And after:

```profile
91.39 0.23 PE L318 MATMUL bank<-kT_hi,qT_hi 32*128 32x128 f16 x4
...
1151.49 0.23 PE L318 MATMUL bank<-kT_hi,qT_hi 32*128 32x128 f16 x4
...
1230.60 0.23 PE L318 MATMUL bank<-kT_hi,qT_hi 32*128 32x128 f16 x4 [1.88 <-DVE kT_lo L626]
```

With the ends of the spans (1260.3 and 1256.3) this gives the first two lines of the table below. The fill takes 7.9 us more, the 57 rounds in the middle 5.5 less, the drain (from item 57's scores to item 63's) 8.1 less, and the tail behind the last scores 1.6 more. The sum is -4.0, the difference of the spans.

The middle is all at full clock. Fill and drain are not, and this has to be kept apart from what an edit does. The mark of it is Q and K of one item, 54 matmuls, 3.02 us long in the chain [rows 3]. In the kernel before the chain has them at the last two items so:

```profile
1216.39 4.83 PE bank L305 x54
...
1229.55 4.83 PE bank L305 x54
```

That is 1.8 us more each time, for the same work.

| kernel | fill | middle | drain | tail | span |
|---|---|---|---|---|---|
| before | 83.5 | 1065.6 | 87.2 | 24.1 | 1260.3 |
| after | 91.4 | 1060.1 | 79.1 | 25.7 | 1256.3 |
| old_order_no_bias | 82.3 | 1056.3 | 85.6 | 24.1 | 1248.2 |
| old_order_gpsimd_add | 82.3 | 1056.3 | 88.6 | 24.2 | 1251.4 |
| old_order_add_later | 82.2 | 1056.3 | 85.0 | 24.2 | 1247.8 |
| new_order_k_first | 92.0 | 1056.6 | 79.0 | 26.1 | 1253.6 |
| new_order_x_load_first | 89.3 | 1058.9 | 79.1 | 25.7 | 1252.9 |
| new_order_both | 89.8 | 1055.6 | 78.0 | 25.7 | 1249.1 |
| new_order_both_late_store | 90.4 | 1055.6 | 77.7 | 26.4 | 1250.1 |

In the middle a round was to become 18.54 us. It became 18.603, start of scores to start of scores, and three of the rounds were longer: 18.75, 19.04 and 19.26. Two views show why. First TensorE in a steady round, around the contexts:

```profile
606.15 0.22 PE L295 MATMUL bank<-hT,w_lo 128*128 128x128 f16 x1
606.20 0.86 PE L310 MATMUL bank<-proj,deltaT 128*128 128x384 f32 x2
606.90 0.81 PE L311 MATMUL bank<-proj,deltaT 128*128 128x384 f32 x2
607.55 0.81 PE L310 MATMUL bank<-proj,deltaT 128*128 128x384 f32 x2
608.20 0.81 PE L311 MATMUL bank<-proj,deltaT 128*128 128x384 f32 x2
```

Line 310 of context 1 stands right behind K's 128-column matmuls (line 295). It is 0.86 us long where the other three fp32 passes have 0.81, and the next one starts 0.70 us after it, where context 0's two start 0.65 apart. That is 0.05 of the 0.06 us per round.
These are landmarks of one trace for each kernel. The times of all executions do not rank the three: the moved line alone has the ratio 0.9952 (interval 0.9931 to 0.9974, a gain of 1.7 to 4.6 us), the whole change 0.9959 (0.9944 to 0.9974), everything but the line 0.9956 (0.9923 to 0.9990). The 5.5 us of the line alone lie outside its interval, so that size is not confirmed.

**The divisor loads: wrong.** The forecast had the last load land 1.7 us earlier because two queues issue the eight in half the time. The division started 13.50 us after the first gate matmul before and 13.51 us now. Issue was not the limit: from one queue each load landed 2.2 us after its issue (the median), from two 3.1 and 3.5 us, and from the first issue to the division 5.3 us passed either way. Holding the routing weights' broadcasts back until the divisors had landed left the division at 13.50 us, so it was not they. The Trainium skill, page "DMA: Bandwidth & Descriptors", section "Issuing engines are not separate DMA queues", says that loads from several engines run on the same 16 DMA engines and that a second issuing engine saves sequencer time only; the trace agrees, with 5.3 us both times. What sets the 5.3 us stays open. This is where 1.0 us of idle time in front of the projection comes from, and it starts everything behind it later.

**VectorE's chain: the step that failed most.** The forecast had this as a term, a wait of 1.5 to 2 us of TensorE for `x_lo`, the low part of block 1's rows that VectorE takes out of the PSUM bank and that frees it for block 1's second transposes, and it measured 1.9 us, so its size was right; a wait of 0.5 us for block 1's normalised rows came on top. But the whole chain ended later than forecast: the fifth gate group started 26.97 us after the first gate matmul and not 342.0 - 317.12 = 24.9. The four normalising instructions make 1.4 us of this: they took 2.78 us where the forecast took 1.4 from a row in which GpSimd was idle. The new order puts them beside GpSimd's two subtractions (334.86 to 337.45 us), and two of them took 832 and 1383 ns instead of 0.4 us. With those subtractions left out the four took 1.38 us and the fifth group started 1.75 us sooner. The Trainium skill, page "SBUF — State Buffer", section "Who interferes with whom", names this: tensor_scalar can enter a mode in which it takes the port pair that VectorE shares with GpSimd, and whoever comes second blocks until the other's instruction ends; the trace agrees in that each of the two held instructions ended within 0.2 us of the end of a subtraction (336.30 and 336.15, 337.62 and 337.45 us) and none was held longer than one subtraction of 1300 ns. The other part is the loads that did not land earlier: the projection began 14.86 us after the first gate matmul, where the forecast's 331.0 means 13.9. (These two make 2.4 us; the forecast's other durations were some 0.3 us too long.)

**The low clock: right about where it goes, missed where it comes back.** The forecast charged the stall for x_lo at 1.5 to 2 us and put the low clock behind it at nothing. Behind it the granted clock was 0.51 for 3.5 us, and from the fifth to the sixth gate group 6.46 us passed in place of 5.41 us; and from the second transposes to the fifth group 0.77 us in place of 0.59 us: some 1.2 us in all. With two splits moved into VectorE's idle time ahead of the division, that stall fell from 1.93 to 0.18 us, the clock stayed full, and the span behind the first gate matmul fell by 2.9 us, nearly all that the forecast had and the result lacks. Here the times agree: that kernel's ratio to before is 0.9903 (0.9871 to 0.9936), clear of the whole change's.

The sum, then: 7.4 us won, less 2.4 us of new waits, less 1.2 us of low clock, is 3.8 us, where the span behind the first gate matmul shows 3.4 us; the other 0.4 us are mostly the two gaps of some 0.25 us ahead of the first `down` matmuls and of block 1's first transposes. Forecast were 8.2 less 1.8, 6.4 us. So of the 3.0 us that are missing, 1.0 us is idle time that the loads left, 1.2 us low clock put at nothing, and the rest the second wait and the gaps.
====================
### Instructions to follow
In the records, which lines mention the word "more"? Copy those lines.

### Reply
With the ends of the spans (1260.3 and 1256.3) this gives the first two lines of the table below. The fill takes 7.9 us more, the 57 rounds in the middle 5.5 less, the drain (from item 57's scores to item 63's) 8.1 less, and the tail behind the last scores 1.6 more. The sum is -4.0, the difference of the spans.
That is 1.8 us more each time, for the same work.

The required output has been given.